A solid example will explain histogram_quantile well.
Assumptions:
- ONLY ONE series for simplicity
- 10 buckets for metric
http_request_duration_seconds.
10ms, 50ms, 100ms, 200ms, 300ms, 500ms, 1s, 2s, 3s, 5s
http_request_duration_seconds is a metric type of COUNTER
| time |
value |
delta |
rate (quantity of items) |
| t-10m |
50 |
N/A |
N/A |
| t-5m |
100 |
50 |
50 / (5*60) |
| t |
200 |
100 |
100 / (5*60) |
| ... |
... |
... |
... |
- We have at least two scrapes of the series covering 5 minutes for
rate() to calculate the quantity for each bucket
rate_xxx(t) = (value_xxx[t]-value_xxx[t-5m]) / (5m*60) is the quantity of items for [t-5m, t]

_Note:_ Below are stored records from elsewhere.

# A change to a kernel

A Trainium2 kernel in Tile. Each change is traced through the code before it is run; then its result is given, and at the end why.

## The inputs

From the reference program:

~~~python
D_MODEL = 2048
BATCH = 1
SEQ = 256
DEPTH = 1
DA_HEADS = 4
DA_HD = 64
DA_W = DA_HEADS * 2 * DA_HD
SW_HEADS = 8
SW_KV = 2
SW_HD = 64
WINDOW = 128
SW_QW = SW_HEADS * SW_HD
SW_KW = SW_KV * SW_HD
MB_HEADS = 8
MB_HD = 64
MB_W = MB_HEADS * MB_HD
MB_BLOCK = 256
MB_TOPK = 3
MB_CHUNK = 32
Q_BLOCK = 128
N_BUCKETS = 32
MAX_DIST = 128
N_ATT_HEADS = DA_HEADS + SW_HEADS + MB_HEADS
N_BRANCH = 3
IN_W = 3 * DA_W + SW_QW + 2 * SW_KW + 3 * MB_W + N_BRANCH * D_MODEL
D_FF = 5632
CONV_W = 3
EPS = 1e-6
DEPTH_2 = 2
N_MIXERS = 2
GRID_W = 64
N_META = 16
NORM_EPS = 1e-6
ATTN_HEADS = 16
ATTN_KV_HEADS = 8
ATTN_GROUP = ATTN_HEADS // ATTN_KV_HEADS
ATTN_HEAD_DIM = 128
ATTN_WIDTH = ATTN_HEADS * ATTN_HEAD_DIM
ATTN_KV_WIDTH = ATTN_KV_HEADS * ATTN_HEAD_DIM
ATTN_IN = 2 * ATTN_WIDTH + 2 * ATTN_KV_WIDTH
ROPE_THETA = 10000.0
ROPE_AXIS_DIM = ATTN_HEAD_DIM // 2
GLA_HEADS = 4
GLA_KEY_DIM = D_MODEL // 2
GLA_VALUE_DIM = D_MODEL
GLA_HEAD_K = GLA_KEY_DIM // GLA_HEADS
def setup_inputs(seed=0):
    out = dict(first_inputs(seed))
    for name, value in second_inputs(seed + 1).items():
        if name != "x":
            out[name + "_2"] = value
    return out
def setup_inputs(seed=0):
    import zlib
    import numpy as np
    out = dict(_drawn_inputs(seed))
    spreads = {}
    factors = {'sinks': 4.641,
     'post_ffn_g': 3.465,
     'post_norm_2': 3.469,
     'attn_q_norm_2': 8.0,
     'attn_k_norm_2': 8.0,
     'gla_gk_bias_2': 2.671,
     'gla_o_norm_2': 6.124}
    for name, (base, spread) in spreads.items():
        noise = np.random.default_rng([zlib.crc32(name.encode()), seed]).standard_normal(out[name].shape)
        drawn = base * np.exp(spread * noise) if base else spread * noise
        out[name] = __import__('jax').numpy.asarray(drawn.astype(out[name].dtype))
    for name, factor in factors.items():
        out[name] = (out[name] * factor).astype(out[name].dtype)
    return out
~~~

- We are looking at 2 samples(
value(t) and value(t-5m)) here.
10000 http request durations (items) were recorded, that is,
10000 = rate_10ms(t) + rate_50ms(t) + rate_100ms(t) + ... + rate_5s(t).
| bucket(le) |
10ms |
50ms |
100ms |
200ms |
300ms |
500ms |
1s |
2s |
3s |
5s |
+Inf |
| range |
~10ms |
10~50ms |
50~100ms |
100~200ms |
200~300ms |
300~500ms |
500ms~1s |
1~2s |
2s~3s |
3~5s |
5s~ |
| rate_xxx(t) |
3000 |
3000 |
1500 |
1000 |
800 |
400 |
200 |
40 |
30 |
5 |
5 |
Bucket is the essence of histogram. We just need 10 numbers in rate_xxx(t) to do the quantile calculation
Let's take a close look at this expression (aggregation like sum() is omitted for simplicity)
histogram_quantile(0.95, rate(http_request_duration_seconds_bucket[5m]))
We are actually looking for the 95%th item in rate_xxx(t) from bucket=10ms to bucket=+Inf. And 95%th means 9500th here since we got 10000 items in total (10000 * 0.95).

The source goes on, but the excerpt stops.